WHAT YOU SHOULD DO –
All lines holding the word "mixed" are to be copied from the records beneath.

GIVEN DATA –

--------

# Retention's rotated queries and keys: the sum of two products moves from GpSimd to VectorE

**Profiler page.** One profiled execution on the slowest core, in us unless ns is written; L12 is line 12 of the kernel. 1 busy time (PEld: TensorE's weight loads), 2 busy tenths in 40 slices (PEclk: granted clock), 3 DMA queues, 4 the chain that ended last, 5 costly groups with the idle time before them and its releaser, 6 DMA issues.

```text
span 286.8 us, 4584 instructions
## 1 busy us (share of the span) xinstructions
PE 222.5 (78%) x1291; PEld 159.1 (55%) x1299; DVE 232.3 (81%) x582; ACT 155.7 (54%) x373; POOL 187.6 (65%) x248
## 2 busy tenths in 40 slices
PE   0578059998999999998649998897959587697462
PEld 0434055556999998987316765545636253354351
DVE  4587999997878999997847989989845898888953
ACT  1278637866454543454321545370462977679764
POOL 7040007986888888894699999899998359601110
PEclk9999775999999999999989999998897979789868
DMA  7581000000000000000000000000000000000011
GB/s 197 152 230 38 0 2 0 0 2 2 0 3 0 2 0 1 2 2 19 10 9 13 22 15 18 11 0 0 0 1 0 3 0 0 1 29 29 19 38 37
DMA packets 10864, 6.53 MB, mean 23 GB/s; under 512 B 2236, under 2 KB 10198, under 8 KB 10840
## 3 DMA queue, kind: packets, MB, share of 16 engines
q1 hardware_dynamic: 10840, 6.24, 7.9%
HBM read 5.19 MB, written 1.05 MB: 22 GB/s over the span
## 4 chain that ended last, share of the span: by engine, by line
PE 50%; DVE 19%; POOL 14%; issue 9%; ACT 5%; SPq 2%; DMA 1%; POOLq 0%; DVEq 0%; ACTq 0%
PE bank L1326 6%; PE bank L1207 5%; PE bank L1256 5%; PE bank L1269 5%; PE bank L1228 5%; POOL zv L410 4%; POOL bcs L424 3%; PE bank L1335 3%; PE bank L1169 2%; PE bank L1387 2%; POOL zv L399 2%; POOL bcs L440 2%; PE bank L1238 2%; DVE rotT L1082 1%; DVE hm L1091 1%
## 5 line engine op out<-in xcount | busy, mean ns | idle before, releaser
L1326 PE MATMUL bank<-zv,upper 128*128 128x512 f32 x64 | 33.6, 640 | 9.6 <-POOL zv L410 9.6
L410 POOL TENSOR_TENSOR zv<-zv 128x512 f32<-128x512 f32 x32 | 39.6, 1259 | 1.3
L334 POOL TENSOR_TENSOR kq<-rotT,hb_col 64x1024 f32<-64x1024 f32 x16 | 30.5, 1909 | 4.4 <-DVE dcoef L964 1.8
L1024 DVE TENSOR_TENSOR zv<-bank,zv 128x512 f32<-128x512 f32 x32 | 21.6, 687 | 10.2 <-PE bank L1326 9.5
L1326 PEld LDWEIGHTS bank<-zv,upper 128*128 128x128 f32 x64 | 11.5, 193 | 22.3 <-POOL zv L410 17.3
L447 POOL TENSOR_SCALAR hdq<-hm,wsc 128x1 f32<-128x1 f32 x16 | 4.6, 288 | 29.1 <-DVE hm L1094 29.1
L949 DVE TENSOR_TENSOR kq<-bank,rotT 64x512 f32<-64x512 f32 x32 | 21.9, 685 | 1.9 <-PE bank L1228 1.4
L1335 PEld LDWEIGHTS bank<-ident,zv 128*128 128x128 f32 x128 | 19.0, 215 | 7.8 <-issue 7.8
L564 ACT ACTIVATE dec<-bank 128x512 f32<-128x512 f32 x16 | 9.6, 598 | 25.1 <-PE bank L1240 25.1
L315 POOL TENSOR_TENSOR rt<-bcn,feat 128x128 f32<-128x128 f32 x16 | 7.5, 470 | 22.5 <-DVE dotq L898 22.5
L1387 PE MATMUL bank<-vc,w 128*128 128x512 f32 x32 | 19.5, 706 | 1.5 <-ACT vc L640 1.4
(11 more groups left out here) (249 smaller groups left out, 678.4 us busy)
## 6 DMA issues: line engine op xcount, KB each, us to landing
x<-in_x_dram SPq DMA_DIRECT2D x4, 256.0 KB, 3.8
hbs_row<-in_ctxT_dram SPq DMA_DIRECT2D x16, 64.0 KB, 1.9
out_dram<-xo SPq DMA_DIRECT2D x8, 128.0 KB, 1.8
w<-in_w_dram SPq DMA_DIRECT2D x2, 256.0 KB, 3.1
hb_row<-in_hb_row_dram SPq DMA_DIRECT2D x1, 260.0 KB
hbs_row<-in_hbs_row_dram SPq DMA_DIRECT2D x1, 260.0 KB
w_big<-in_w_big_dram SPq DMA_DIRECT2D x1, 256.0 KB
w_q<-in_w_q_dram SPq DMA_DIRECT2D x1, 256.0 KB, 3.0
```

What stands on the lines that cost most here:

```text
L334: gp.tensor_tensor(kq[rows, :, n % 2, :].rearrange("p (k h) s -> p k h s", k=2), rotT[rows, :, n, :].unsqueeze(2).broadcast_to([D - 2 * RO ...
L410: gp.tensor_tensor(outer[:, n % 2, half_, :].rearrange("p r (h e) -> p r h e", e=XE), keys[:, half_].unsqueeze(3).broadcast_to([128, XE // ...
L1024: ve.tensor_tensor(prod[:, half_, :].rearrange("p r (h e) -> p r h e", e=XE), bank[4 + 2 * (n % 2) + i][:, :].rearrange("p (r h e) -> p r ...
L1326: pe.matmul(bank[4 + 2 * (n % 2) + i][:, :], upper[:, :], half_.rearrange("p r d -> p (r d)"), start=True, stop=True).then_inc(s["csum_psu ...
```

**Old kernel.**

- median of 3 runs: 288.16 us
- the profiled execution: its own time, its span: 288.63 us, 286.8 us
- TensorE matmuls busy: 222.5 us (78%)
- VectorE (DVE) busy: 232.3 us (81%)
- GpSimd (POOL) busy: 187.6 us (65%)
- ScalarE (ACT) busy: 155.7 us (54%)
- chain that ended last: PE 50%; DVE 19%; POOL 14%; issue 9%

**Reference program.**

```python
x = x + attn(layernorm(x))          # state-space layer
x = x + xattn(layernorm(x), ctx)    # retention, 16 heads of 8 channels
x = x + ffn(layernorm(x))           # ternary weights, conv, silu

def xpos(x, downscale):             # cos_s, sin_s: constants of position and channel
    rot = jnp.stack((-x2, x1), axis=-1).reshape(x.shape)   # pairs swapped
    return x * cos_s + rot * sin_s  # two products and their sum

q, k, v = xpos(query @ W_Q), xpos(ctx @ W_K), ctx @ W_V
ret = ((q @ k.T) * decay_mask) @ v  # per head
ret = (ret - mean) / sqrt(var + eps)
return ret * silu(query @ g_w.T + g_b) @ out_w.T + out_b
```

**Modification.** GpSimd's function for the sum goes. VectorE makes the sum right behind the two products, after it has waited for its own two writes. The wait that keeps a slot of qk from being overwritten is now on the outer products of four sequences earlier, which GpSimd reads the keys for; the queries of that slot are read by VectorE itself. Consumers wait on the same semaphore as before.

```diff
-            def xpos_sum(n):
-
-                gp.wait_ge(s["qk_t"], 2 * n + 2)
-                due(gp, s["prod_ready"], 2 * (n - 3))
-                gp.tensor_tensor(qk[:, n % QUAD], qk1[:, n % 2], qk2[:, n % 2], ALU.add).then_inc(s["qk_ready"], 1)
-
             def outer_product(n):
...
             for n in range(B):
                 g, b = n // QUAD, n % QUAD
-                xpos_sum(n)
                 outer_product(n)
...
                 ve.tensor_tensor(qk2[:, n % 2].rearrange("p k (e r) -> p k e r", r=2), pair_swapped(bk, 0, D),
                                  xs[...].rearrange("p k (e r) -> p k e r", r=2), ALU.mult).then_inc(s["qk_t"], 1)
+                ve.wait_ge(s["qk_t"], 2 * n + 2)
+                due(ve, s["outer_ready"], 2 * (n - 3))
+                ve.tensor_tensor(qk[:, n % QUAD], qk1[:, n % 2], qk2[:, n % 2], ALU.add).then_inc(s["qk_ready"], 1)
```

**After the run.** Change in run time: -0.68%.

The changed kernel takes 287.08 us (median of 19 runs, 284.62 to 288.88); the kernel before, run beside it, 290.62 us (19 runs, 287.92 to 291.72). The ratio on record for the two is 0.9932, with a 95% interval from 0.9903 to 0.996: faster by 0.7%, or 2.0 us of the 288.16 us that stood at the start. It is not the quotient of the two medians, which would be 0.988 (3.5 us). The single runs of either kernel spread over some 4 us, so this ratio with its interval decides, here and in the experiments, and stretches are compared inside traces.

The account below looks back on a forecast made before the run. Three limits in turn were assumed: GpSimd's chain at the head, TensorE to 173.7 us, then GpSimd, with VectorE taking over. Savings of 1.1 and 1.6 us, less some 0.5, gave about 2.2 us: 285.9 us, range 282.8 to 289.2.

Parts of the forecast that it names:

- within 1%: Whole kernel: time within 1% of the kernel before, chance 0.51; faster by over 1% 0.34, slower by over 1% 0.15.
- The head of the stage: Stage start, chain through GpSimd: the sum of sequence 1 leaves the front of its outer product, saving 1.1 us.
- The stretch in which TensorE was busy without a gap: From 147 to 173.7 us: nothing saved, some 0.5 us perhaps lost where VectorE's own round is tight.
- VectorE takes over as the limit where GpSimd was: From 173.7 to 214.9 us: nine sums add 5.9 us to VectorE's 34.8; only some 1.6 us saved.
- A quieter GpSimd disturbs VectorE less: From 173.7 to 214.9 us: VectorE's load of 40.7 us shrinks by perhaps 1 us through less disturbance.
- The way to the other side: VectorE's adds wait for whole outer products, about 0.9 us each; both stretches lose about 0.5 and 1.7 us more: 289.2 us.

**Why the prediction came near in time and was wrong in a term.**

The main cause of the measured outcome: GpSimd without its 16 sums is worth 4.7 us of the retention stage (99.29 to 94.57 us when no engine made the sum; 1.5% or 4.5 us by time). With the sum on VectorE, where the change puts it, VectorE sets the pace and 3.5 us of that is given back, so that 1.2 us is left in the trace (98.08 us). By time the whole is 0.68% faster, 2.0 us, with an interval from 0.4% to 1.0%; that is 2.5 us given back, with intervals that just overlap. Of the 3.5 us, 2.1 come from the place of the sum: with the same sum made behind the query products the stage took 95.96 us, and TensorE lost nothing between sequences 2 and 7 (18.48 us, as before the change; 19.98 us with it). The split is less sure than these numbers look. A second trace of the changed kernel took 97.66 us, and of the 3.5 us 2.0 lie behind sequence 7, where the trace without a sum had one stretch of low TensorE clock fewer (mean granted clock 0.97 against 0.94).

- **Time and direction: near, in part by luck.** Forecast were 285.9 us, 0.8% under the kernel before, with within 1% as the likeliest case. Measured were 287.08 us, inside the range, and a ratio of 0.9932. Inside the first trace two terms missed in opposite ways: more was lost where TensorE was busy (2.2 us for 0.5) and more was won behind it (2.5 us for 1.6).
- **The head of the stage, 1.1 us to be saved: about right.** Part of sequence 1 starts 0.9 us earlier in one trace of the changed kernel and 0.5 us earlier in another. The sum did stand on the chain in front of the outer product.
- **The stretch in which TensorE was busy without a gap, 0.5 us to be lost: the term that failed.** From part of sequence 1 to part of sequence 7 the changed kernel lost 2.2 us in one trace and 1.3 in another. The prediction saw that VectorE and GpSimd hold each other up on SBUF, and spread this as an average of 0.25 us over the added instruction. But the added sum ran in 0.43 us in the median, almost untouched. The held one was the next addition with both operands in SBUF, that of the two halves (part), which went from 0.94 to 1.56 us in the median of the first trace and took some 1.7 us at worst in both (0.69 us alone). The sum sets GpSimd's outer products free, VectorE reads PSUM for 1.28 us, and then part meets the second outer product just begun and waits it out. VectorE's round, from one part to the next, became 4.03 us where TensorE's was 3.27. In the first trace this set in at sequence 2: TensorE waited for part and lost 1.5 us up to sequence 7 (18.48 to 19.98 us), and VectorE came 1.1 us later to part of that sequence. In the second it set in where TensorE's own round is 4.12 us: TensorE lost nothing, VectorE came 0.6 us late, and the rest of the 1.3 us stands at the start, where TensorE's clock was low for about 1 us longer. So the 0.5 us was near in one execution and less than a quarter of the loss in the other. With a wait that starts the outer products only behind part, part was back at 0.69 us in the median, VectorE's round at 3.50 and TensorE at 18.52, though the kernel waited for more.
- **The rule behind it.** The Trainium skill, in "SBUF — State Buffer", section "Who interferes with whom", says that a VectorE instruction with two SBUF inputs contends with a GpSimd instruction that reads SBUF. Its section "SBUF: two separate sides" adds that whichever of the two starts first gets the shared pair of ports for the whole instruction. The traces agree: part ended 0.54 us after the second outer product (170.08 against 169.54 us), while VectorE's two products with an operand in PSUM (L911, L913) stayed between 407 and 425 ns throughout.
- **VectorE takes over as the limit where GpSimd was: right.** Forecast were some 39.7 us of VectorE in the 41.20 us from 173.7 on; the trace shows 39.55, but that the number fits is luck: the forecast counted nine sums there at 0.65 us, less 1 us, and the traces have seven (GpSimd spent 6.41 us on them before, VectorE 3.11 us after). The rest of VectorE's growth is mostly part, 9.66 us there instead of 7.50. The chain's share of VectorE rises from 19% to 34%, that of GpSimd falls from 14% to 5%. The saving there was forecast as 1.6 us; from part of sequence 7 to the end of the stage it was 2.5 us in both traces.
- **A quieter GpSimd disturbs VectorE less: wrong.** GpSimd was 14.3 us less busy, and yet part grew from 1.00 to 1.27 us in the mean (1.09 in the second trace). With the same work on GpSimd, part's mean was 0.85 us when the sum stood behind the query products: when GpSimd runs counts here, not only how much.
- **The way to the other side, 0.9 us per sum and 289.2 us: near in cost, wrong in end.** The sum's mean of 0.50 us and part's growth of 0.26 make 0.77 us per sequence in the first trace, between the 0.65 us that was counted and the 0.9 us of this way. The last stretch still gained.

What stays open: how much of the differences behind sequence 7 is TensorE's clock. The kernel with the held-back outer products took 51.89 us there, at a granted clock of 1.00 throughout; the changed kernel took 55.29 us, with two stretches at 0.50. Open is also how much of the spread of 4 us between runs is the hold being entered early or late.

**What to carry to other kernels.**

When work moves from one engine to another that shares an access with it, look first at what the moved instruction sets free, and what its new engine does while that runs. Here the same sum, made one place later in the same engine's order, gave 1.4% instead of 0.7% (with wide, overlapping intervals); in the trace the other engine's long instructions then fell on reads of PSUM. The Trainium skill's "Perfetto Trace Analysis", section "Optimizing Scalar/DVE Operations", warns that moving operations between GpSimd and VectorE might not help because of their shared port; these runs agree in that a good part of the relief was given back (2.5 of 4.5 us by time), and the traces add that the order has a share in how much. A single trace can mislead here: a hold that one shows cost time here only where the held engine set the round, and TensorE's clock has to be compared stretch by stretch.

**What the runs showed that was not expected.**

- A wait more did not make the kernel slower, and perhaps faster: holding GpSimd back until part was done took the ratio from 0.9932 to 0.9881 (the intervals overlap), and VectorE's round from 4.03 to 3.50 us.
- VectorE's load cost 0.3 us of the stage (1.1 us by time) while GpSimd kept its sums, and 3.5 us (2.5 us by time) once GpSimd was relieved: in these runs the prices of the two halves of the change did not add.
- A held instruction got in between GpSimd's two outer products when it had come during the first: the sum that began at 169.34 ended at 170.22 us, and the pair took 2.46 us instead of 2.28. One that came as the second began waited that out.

--------

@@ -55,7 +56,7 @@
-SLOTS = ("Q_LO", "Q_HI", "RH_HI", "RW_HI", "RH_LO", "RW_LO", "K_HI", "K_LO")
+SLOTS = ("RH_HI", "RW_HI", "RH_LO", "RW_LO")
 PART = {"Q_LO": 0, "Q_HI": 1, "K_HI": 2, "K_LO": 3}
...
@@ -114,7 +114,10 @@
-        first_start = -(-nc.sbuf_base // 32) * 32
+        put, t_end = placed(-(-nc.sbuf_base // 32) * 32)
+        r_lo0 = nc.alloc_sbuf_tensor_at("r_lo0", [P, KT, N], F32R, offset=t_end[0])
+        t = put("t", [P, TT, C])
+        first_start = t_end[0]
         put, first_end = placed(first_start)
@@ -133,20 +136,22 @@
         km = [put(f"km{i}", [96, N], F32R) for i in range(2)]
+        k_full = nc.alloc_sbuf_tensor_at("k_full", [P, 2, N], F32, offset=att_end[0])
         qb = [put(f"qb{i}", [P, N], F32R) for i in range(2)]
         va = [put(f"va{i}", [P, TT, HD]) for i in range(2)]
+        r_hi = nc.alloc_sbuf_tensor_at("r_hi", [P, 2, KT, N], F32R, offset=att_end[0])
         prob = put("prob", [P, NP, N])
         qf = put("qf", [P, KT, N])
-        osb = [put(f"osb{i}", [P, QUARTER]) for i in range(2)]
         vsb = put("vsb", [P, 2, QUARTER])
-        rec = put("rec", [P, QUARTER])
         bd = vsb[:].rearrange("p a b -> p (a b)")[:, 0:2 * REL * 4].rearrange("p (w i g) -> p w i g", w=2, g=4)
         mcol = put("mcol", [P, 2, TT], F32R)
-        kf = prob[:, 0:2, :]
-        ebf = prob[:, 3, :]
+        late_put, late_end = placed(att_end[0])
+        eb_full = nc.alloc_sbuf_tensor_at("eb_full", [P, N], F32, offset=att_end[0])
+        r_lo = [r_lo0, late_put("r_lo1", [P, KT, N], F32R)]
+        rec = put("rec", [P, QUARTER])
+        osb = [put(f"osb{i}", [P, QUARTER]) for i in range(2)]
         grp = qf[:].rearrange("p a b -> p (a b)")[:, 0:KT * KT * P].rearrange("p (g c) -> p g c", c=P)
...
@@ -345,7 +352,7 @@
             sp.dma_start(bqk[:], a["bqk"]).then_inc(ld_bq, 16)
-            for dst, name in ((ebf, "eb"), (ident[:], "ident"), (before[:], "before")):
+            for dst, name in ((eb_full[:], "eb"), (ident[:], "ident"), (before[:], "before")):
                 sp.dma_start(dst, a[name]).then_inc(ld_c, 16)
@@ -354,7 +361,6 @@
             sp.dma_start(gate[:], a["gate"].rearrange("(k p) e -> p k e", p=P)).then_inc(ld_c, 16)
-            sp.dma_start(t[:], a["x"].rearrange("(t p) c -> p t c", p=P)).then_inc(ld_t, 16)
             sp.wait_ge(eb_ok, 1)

--------

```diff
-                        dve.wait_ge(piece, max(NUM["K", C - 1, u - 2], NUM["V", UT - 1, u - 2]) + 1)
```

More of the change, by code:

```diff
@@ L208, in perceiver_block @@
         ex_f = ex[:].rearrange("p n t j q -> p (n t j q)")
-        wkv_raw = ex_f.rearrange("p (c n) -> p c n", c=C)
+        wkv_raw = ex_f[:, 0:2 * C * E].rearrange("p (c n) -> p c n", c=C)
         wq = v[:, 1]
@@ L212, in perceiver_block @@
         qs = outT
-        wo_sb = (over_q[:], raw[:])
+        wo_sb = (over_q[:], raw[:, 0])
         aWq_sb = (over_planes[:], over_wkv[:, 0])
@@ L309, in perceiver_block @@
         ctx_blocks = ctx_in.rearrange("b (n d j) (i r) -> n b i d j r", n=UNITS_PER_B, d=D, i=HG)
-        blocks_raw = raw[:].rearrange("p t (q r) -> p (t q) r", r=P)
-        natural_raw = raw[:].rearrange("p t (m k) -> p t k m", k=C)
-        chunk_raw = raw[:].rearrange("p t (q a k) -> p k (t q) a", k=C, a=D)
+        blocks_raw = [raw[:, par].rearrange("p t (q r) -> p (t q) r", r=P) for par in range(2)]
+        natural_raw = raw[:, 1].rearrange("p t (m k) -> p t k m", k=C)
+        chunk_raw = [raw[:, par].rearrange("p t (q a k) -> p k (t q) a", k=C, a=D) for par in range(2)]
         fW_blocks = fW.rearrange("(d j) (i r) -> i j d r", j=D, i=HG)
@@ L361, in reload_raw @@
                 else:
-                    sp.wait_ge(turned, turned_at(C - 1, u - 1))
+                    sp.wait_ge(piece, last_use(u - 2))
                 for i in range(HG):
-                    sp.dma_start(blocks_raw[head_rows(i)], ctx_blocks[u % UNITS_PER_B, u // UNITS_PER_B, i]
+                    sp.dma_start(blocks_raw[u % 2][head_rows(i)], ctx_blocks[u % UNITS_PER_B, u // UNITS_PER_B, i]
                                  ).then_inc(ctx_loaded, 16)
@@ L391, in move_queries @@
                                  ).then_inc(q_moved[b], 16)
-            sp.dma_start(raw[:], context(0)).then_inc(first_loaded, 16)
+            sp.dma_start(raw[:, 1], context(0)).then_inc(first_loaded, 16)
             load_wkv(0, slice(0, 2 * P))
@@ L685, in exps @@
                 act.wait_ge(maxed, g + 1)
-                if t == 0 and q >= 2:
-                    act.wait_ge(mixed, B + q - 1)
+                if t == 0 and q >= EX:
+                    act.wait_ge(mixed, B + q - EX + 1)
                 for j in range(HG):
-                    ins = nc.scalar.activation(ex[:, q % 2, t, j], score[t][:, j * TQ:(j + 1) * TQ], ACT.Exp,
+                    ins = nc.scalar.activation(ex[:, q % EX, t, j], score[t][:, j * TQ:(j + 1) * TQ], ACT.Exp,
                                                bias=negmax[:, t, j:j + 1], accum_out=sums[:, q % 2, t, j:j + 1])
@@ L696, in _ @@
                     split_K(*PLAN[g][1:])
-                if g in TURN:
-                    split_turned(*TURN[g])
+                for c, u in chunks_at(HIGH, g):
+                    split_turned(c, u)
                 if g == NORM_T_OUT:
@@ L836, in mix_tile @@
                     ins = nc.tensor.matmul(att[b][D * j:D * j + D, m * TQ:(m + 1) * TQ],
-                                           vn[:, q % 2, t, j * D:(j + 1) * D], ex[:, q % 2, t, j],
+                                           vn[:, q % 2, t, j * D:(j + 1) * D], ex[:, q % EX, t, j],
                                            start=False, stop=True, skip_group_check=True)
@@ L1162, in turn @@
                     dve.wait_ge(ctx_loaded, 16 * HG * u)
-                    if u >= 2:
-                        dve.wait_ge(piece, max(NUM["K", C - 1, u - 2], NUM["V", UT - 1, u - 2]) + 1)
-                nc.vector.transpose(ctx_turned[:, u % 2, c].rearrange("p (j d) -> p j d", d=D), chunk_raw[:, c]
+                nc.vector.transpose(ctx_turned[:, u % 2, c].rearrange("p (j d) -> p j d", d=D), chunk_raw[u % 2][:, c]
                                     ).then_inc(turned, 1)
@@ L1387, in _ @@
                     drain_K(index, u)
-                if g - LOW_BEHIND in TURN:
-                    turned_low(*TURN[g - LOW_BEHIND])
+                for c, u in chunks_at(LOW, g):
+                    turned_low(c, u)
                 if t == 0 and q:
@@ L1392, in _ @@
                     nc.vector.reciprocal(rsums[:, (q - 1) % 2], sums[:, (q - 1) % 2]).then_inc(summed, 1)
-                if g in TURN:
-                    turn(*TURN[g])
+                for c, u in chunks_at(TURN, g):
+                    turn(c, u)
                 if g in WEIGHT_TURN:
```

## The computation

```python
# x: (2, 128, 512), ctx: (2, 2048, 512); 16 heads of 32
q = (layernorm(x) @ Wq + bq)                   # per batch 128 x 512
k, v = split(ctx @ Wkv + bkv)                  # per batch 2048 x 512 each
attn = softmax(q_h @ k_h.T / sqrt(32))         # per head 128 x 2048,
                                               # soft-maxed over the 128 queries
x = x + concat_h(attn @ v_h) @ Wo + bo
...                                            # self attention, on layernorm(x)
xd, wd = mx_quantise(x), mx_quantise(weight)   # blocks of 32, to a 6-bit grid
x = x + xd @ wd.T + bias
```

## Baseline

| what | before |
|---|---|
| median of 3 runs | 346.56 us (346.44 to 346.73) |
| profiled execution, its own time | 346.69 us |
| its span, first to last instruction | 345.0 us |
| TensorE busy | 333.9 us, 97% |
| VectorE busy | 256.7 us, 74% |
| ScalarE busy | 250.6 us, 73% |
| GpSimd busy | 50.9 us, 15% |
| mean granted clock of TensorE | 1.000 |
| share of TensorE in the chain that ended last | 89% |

--------

YOUR RESPONSE –
-                    act.wait_ge(mixed, B + q - 1)
+                    act.wait_ge(mixed, B + q - EX + 1)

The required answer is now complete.